Résumé : Mesenchymal stromal cells (MSC) are adherent, clonogenic, fibroblast-like cells endowing with unique multipotent differentiation potential and immunosuppressive properties. They are considered as promising candidates for regenerative medicine and immunotherapy.

MSC can be isolated from different tissue sources including bone marrow (BM), adipose tissue (AT) and Wharton’s Jelly (WJ). Although fulfilling the ISCT criteria required to be recognized as MSC, MSC from these different sources could disclose some differences taking into account their different anatomical origin and ontogeny as well.

In the present work, we investigated the influence of MSC source on their immunosuppressive as well as differentiation properties. We further extended our study to the role of the microenvironment (infection and inflammation) on these features.

We show that BM-MSC express Toll-like receptors (TLR) from TLR1 to TLR6. In an inflammatory environment, TLR2, 3 and 4 are significantly upregulated. By upregulating TLR3 and TLR4 transcription, inflammation increases BM-MSC responsiveness to LPS (TLR4 ligand) and poly(I:C) (TLR3 ligand) leading to a pro-inflammatory shift of their cytokine profile. The effect of TLR ligation on BM-MSC osteogenic potential is donor dependent. Inflammation as well as stimulation with LPS and poly(I:C) result in a decrease of BM-MSC immunosuppressive capabilities.

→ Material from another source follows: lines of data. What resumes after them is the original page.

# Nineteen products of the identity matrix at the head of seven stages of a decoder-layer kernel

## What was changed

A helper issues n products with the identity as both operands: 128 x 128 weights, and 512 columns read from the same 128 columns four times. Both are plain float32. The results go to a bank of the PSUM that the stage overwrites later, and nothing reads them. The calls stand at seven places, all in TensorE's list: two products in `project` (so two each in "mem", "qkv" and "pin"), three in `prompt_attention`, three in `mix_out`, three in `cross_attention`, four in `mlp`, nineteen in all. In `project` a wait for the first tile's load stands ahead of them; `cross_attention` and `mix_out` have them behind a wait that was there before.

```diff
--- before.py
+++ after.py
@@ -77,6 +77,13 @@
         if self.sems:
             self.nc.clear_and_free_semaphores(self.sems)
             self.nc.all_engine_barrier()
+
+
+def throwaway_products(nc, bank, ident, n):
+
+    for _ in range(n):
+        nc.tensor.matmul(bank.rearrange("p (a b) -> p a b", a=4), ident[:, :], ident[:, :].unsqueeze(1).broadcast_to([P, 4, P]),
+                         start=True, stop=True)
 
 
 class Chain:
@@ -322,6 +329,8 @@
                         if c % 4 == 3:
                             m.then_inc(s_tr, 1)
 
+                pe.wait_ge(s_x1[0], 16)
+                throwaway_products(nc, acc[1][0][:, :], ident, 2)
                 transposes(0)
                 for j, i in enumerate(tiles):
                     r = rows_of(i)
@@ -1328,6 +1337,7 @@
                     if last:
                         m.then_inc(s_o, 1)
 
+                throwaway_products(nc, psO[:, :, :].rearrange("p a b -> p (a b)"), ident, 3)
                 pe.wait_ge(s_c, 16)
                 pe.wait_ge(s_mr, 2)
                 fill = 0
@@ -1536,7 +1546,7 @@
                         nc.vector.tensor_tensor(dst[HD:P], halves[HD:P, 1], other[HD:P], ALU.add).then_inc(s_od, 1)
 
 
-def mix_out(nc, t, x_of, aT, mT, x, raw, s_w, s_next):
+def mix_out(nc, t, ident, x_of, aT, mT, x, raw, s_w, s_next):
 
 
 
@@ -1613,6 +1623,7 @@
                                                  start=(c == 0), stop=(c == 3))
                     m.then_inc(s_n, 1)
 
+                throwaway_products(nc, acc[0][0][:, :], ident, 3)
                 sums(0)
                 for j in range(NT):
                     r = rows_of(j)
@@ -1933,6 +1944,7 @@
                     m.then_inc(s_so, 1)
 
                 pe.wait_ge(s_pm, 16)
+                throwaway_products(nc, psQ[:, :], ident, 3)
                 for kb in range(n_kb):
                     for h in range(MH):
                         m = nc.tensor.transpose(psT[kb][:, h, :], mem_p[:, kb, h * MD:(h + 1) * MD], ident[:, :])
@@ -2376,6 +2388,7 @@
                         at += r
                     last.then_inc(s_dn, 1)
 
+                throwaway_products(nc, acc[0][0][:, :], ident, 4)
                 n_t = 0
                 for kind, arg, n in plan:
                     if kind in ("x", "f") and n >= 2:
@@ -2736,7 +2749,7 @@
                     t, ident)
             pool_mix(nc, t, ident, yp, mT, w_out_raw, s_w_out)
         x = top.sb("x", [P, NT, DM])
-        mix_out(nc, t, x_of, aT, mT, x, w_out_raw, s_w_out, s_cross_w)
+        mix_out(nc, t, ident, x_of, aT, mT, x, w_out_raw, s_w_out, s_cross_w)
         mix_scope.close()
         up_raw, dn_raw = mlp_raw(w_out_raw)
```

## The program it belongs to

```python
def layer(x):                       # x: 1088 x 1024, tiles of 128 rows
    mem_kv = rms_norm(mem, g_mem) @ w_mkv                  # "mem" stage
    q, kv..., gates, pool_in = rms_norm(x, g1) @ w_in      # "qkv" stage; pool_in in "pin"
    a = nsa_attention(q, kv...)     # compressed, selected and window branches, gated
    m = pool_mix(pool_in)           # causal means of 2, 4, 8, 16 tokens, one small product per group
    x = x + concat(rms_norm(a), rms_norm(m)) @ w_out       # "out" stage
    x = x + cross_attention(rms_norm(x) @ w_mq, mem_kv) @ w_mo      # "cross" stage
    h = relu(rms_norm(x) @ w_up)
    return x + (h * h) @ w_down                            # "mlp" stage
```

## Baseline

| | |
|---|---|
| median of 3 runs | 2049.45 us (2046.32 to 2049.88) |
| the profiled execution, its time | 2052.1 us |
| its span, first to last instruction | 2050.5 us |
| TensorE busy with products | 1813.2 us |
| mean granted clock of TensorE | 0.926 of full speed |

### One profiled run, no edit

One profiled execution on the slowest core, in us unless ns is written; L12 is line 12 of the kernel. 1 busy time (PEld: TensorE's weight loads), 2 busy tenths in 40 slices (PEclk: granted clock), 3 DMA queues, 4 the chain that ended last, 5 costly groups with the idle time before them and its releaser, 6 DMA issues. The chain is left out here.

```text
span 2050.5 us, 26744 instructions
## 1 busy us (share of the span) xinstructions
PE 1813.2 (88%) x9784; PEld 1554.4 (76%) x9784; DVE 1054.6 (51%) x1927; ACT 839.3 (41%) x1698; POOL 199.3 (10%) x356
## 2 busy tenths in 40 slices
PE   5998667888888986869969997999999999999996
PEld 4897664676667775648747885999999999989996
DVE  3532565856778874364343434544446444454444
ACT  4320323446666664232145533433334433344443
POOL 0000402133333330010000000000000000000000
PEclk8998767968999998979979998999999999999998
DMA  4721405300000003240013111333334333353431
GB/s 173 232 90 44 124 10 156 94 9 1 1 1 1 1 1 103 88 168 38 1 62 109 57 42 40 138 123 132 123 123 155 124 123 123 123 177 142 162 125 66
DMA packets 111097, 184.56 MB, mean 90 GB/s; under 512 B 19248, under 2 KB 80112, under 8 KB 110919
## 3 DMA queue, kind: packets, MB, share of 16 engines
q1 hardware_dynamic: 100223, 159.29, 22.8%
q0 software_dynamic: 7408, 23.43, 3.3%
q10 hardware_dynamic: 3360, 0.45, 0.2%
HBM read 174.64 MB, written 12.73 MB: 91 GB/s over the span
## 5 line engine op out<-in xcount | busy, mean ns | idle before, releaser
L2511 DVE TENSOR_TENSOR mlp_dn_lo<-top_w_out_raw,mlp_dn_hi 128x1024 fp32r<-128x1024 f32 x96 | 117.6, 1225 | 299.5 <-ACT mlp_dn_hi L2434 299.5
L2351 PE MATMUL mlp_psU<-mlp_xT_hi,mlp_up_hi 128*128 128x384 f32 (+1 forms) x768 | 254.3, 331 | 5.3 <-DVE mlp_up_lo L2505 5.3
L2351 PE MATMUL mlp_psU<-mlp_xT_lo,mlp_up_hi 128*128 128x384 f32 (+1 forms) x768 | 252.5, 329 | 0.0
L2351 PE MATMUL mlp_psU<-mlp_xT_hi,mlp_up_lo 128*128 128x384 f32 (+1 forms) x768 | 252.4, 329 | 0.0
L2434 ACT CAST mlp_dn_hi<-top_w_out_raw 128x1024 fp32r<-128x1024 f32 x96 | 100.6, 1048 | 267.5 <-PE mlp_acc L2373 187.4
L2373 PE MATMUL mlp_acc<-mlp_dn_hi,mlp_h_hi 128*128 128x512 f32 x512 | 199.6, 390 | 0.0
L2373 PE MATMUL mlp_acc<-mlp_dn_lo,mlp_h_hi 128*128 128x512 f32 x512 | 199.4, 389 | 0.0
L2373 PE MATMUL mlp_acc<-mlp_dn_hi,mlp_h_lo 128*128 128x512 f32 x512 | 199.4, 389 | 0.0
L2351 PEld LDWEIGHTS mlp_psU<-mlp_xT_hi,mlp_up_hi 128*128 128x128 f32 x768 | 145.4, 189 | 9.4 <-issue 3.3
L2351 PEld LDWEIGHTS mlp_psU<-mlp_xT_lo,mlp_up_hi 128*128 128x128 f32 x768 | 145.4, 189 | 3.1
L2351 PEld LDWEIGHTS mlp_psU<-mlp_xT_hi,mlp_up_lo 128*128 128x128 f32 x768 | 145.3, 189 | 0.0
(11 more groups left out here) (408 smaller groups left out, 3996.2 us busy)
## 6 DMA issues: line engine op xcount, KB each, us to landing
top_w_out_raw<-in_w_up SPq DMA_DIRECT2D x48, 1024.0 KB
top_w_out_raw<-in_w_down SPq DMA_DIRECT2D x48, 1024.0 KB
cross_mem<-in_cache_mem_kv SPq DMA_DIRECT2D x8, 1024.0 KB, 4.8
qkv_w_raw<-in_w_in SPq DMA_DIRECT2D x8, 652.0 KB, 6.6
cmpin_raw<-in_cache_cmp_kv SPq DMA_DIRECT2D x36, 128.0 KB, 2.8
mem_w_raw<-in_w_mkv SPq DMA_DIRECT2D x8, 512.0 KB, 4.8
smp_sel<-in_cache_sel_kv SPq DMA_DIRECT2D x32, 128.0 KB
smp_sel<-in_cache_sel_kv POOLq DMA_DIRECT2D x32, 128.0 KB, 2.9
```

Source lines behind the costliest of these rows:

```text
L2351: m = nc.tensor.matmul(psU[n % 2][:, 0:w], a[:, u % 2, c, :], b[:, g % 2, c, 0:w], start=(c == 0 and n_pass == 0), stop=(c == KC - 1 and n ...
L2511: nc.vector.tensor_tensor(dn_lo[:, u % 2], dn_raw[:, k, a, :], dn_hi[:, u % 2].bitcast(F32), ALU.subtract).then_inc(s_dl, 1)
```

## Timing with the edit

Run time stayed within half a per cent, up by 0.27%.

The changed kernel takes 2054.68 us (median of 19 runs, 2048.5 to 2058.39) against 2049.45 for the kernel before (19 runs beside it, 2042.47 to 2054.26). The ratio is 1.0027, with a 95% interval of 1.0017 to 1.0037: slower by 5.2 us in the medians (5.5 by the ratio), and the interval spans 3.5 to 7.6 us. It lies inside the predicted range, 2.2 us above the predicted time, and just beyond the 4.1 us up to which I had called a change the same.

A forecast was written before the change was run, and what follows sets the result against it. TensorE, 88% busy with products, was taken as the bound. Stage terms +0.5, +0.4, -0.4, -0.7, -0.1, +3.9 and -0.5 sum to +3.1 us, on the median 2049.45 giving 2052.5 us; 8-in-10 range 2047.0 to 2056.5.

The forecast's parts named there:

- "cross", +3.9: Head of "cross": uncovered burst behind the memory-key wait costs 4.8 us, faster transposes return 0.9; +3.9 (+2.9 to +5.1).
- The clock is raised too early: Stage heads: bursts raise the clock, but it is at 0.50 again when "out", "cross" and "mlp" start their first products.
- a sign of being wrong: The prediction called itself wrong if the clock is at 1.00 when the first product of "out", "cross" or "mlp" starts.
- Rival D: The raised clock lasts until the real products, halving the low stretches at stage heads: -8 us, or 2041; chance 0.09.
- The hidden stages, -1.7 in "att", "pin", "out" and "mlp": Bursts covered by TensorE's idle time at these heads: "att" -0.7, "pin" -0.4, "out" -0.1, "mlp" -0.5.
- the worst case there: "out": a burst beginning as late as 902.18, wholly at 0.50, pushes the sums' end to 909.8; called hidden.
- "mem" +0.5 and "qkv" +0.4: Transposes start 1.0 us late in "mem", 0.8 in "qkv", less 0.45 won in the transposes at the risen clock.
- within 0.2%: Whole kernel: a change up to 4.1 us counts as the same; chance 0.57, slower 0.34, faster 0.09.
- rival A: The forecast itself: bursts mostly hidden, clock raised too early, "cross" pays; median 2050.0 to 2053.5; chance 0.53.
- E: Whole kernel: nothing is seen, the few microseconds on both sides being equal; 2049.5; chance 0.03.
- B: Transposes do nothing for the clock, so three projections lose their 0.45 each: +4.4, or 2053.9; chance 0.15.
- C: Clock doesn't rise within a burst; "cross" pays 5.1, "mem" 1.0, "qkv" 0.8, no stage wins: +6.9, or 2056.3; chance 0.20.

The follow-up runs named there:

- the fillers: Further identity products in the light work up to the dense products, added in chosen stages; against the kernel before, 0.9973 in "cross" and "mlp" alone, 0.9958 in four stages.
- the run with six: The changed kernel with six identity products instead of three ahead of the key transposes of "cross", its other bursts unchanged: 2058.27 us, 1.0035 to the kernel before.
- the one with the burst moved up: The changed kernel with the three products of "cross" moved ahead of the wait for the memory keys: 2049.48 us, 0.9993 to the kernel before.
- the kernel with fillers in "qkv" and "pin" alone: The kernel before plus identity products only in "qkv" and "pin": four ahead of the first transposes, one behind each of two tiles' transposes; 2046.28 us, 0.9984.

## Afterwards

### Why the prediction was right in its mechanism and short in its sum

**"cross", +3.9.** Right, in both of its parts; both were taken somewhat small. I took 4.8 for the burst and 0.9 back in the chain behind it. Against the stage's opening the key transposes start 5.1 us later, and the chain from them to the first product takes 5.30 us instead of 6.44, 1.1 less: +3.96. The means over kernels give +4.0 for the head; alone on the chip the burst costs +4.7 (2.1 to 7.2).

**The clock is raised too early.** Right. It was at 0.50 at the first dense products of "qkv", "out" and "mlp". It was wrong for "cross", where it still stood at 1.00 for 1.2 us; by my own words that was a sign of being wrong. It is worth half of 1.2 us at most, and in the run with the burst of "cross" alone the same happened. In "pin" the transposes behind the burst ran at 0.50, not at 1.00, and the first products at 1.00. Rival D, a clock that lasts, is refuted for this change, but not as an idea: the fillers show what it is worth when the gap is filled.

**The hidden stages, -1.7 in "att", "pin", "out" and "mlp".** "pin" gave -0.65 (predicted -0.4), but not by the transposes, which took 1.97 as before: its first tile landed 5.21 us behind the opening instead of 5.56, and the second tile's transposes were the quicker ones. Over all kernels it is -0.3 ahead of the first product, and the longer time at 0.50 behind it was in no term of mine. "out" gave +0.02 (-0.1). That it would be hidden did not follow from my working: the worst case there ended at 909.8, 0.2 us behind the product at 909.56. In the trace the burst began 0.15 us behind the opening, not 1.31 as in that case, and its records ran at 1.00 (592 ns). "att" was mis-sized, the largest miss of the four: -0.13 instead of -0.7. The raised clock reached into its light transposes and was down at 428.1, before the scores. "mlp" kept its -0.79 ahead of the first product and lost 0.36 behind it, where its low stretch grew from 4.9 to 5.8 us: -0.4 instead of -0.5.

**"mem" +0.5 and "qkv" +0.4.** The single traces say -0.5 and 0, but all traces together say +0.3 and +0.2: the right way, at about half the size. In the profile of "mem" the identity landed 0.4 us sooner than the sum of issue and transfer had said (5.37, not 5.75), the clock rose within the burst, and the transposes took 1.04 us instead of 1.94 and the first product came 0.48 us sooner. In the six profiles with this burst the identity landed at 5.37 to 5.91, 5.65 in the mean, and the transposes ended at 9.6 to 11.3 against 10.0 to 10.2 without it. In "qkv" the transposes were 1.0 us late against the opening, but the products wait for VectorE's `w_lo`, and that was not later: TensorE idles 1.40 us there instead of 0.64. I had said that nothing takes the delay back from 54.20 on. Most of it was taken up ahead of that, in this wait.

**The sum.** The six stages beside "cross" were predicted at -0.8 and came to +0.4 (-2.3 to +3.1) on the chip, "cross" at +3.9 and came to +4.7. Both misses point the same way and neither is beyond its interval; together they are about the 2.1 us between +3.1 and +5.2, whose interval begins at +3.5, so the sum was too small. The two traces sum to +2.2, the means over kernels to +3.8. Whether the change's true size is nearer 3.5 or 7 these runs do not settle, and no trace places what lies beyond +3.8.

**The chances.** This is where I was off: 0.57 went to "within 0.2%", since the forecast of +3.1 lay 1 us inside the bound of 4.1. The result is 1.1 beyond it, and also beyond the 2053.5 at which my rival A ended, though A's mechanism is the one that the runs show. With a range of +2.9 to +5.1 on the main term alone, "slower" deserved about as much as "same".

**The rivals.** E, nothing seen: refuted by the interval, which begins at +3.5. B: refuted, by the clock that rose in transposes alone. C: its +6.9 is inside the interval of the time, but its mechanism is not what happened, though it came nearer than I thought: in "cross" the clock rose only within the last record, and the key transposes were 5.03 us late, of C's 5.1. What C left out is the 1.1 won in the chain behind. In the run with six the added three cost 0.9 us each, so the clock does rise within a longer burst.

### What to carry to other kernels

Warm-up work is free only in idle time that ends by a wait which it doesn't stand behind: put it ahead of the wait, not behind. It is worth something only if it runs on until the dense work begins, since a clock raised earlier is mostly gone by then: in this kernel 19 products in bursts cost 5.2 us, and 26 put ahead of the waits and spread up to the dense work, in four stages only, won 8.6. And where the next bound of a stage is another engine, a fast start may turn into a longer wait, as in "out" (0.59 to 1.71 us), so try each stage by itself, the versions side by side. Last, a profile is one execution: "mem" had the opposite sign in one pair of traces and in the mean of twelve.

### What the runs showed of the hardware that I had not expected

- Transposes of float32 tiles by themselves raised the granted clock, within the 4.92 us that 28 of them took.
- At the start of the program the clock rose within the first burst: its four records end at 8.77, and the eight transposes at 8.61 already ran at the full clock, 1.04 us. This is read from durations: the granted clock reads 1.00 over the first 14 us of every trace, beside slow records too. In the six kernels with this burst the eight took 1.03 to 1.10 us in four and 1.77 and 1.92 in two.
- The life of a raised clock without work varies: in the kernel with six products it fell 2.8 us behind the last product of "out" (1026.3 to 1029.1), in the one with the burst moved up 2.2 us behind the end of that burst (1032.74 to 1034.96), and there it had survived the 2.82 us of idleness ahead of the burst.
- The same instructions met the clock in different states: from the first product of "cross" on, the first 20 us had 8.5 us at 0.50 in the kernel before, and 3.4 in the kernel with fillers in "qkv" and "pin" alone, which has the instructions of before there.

We further observed that BM-, AT- and WJ-MSC do not have the same pattern of TLR expression and consequently do not respond the same way to bacterial or viral infection. WJ-MSC do not express TLR4 and although TLR3 is present at the protein level it is not functional as its ligation do not trigger cytokine expression. Inflammation modulates this TLR pattern expression by upregulating TLR3 in all three MSC types and TLR4 only in BM-MSC. TLR ligation increases the production of inflammatory cytokines in BM- and AT- but not in WJ-MSC and augments anti-inflammatory cytokines in AT-MSC. Although inflammation increases in all MSC types the secretion of inflammatory cytokines, additional TLR triggering does not further affect WJ-MSC. The immunosuppressive potential of WJ-MSC on mixed leucocytes reaction (MLR) is not affected either by inflammation or by TLR triggering.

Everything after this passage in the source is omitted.